You can now close the window — Jupyter process will always stay there, whether you are connected to the remote machine over SSH or not. And, of course, you can always get back to it by attaching to the same tmux session.
Don’t forget to set password! A wise thing to do would be configuring a password for Jupyter’s web interface access. Make sure to check out my AWS post where I describe it in more detail.
PyCharm is my favourite Python IDE, PyCharm Community Edition is free but doesn’t support remote interpreters unfortunately, however PyCharm Professional does (and is not too expensive). You need to go through a cumbersome configuration of your project (which is described in depth here), but as a result you can work with your source code locally, and run it with a remote interpreter, leaving automatic syncing and deployment to PyCharm.
Finally, I suggest installing a monitoring daemon on your remote machine, so that you can periodically check useful stats like CPU load, memory consumption, disk and network activity, etc. Ideally you want to monitor your GPU sensors as well, however I didn’t find any daemon-like monitoring software allowing that on Ubuntu — maybe you will have better luck with it.
What I decided to go with was iStat, which works with a wide range of sensors (Nvidia GPU sensor is not on the list unfortunately) and has a nice companion iOS app. This is what the training process looks like, for instance: CPU is busy with some heavy on-the-go data augmentation, so you can see iStat’s CPU load graph exposing training epochs spikes.
Pick a name
Arguably the most important step is picking your machine’s name. I named mine after this famous dog, probably because when making my first steps in data science, whenever my algorithm failed to learn I felt just as desperate and helpless as Fenton’s owner.
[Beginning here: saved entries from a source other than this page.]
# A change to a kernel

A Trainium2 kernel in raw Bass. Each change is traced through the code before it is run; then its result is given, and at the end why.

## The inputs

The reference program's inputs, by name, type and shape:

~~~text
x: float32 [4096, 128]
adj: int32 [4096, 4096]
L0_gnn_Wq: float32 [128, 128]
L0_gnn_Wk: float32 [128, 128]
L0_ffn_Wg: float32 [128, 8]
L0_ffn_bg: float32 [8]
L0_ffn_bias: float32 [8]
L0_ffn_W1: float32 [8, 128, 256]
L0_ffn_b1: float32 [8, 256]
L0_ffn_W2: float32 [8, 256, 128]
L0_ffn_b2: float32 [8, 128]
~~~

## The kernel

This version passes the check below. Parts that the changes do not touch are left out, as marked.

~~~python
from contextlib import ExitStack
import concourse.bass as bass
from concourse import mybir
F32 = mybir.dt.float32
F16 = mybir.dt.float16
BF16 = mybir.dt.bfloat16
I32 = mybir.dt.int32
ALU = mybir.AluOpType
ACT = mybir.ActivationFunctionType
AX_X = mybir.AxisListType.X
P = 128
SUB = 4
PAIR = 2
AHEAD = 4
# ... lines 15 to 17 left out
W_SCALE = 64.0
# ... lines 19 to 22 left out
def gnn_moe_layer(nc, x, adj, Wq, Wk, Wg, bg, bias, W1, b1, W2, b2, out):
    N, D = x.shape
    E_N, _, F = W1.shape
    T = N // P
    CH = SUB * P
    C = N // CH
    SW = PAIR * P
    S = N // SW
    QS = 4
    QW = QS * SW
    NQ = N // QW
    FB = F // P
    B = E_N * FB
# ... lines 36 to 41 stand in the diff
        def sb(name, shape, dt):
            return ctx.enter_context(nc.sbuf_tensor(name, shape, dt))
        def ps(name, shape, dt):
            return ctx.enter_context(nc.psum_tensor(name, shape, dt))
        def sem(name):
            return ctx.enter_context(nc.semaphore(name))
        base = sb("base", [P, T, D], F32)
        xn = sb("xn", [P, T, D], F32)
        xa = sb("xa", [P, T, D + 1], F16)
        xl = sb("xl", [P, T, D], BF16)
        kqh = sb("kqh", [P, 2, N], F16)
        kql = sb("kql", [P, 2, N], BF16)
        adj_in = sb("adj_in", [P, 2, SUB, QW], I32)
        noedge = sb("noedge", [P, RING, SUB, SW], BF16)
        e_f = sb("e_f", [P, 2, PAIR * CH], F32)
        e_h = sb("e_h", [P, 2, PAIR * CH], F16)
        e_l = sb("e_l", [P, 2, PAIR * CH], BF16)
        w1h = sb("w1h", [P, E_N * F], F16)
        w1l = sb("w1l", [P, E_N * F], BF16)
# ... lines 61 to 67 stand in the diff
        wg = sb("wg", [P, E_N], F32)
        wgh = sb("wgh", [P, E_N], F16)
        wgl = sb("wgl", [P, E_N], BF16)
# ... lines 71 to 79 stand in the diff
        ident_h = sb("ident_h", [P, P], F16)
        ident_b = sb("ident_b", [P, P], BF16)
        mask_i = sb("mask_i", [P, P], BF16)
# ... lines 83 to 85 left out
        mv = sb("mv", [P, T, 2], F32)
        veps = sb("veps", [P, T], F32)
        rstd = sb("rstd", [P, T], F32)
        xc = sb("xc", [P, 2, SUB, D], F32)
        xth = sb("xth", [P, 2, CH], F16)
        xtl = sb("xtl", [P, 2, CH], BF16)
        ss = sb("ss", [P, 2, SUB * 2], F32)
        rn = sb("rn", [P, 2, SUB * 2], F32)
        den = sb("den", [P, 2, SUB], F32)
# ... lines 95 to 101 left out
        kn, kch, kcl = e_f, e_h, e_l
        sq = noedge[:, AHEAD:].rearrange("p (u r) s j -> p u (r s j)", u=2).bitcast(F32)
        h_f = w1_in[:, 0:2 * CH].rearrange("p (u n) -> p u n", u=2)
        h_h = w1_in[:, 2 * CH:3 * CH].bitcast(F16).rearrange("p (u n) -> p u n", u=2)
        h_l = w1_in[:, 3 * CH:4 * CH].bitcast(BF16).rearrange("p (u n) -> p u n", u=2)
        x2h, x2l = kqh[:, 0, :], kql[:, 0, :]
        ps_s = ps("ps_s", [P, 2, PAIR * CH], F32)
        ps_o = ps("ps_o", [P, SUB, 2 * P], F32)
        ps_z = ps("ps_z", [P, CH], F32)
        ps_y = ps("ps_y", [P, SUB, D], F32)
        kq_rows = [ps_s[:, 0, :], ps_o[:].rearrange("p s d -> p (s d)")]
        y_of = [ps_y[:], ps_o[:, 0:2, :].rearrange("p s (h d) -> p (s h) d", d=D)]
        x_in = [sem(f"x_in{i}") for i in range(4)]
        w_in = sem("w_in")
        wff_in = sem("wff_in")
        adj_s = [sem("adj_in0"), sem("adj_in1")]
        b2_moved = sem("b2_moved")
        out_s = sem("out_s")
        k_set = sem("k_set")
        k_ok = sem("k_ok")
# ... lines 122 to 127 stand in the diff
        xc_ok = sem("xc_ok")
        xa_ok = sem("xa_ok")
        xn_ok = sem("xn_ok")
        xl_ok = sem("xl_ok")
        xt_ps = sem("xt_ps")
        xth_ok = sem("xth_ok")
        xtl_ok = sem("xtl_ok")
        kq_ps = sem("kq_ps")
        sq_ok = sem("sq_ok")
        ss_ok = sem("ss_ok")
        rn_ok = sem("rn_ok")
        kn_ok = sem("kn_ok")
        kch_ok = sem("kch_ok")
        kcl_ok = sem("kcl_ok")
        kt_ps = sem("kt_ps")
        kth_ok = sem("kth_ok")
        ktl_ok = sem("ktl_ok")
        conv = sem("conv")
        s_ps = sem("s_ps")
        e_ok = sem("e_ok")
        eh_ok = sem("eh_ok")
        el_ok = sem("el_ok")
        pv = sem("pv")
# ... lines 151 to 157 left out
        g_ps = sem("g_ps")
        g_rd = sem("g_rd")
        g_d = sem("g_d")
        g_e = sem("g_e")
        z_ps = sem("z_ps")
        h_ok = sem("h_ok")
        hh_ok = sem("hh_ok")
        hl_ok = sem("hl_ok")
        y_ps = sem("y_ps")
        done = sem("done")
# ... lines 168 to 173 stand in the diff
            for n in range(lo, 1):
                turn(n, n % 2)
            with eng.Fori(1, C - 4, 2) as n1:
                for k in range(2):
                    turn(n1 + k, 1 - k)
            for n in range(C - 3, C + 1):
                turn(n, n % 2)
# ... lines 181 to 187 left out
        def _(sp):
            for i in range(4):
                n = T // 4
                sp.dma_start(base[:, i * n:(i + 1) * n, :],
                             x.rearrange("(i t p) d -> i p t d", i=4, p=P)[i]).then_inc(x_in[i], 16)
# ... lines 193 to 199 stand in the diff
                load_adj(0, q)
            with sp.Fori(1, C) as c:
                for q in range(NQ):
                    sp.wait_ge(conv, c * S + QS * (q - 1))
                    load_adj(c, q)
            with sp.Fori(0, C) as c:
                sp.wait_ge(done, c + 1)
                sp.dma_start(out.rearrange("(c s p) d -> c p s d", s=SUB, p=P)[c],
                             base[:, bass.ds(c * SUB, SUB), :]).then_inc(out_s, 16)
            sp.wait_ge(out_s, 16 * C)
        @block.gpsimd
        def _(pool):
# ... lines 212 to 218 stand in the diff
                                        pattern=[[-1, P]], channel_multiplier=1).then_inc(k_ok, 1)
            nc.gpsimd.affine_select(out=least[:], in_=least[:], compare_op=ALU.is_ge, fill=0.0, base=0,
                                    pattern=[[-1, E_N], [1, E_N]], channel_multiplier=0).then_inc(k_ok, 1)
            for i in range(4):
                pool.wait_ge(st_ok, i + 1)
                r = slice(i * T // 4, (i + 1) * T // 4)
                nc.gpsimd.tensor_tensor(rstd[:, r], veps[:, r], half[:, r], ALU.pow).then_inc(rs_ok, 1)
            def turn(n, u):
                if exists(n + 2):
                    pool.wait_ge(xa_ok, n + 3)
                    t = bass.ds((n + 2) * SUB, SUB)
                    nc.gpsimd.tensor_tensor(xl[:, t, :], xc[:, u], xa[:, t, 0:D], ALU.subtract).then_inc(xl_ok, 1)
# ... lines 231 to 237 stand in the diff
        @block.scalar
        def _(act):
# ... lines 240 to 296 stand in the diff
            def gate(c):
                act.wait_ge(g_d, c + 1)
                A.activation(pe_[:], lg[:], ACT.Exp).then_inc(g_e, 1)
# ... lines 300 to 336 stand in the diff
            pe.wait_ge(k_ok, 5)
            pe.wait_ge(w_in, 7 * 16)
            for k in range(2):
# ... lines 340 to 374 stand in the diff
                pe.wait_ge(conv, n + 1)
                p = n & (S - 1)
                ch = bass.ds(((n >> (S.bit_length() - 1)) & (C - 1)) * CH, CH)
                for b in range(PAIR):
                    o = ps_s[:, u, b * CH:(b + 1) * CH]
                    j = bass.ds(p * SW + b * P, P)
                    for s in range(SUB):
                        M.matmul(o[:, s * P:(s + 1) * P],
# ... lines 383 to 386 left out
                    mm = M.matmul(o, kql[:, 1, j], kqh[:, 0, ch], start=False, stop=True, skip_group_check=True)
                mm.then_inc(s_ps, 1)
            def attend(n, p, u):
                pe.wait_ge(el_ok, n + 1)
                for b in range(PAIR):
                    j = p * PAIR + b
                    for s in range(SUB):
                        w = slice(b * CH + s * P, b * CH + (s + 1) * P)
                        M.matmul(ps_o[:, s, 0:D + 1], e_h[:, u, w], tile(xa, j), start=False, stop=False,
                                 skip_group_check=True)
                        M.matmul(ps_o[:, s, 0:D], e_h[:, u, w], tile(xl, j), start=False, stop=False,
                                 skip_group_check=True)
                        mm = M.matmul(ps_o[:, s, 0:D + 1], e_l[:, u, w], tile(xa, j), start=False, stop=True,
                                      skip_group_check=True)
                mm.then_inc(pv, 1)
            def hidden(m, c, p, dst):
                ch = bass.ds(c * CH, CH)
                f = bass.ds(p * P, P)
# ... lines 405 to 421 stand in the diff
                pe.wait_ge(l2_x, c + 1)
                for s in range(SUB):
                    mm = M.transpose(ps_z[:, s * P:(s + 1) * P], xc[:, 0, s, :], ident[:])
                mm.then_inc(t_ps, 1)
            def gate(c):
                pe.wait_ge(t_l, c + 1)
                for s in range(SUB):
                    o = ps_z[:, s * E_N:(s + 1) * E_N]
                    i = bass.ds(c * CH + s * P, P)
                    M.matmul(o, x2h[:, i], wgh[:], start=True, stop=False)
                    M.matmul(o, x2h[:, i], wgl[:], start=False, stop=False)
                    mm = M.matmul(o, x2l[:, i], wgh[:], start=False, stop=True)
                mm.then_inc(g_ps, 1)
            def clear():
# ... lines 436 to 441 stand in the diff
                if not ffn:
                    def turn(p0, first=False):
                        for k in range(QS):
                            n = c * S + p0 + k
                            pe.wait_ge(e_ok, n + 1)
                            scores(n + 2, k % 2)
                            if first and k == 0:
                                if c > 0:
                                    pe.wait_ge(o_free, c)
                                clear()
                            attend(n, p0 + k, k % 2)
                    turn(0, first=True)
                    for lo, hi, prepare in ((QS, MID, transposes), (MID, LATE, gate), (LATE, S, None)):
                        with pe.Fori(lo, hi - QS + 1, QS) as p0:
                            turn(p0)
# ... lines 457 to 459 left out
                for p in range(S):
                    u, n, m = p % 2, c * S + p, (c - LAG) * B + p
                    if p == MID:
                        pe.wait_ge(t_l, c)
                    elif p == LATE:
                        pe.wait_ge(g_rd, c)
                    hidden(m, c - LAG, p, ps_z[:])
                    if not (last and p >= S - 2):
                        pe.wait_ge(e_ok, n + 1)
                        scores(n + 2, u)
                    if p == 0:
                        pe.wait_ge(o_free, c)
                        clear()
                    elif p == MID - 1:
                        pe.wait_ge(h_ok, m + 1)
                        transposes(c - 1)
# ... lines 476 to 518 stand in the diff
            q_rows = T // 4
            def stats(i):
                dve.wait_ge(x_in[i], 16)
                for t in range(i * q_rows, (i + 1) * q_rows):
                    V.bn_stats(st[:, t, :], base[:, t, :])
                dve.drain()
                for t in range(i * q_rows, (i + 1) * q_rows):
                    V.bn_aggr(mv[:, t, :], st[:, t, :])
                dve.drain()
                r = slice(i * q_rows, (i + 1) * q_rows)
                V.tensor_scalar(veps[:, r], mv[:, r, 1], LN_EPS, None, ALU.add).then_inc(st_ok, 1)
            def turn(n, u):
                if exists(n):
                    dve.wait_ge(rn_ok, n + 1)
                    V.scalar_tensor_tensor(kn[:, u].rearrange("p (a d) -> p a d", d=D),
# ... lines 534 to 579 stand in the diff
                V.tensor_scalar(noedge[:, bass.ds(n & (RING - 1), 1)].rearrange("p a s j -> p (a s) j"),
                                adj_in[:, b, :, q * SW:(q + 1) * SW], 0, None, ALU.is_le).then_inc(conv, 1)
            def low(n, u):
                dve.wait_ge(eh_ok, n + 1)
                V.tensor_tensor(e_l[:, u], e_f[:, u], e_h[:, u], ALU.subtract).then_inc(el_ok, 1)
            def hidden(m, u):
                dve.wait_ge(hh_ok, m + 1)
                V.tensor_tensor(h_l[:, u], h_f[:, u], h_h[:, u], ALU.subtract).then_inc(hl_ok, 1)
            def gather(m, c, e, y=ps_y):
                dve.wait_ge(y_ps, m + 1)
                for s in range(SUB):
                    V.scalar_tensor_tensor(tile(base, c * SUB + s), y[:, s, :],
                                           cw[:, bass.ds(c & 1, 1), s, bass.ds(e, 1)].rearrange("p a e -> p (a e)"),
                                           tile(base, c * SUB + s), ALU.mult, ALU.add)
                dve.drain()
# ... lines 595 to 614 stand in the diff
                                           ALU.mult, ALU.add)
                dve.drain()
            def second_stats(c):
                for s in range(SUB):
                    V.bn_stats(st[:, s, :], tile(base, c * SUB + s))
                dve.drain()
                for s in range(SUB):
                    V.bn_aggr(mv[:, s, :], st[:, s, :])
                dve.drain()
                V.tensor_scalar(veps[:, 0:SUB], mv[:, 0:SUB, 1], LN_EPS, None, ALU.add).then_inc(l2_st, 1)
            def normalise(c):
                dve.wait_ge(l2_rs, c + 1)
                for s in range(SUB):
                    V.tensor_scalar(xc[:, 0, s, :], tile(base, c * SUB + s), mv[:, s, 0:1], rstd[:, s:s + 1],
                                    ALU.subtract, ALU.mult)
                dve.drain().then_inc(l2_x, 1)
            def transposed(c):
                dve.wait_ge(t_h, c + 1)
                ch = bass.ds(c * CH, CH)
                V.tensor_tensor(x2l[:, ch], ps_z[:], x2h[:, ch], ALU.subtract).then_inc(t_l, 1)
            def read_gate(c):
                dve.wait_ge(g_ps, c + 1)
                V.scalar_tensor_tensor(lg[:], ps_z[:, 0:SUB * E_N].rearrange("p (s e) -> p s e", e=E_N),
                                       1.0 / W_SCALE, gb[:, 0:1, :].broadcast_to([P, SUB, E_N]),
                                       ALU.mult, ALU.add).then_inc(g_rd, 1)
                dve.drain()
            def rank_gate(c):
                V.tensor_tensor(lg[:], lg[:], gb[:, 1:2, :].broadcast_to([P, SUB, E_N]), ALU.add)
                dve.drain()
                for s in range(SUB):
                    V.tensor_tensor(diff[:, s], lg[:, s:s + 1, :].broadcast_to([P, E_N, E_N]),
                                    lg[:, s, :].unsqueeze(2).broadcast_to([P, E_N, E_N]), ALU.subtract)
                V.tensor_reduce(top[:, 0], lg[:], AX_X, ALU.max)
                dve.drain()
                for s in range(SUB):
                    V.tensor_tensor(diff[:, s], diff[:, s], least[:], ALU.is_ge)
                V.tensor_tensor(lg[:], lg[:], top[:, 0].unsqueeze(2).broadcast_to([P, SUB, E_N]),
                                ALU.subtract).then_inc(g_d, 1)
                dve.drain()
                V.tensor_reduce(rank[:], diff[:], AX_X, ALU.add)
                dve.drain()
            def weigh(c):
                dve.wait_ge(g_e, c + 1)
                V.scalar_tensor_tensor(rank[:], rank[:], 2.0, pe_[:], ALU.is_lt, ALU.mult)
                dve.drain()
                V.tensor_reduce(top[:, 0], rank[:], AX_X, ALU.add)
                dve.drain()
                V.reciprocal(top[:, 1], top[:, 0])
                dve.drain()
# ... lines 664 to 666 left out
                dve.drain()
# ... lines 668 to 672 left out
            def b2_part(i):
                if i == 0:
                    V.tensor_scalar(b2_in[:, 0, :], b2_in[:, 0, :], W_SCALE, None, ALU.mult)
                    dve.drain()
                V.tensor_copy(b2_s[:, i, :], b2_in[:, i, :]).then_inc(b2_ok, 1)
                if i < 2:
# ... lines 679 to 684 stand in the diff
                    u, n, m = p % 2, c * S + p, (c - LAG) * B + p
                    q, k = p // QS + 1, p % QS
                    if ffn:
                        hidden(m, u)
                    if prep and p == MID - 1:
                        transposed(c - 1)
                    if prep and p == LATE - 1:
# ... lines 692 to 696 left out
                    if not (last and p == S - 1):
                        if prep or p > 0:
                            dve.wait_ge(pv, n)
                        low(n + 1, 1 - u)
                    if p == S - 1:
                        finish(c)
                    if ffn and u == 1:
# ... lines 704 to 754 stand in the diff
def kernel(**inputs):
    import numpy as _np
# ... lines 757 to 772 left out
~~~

Fortunately, this happens less and less often these days!
Fenton is a good
bot boy, sending me messenger notifications when it finishes training
I also wrote a tiny shell script to make connecting to a remote machine easier. It allows to SSH into it, mount its file system, or attach to a tmux session.
Update user/server/path settings, put this file to
/usr/local/bin and make it executable.
# Make fenton.sh executable chmod +x fenton.sh
You may also want to remove file extension to do less typing in the CLI. Here is a list of available commands.
||Connects via SSH.|
||Mounts remote machine file system to
||Attaches to a persistent tmux session, where I typically have my Jupyter Notebook running.|
||Couldn’t resist adding this one. Opens the Fenton video on YouTube.|
You are all set! Having your own dedicated machine allows you to do incredible things, like kicking off a background training job that is expected to run for hours or days, periodically checking on it. You could even receive notifications and updates on how the training is going using my cloud logger! The main thing however is that you don’t need to worry anymore that your personal computer is not powerful enough for machine learning tasks, since there is a ton of computational power always accessible to you from anywhere in the world.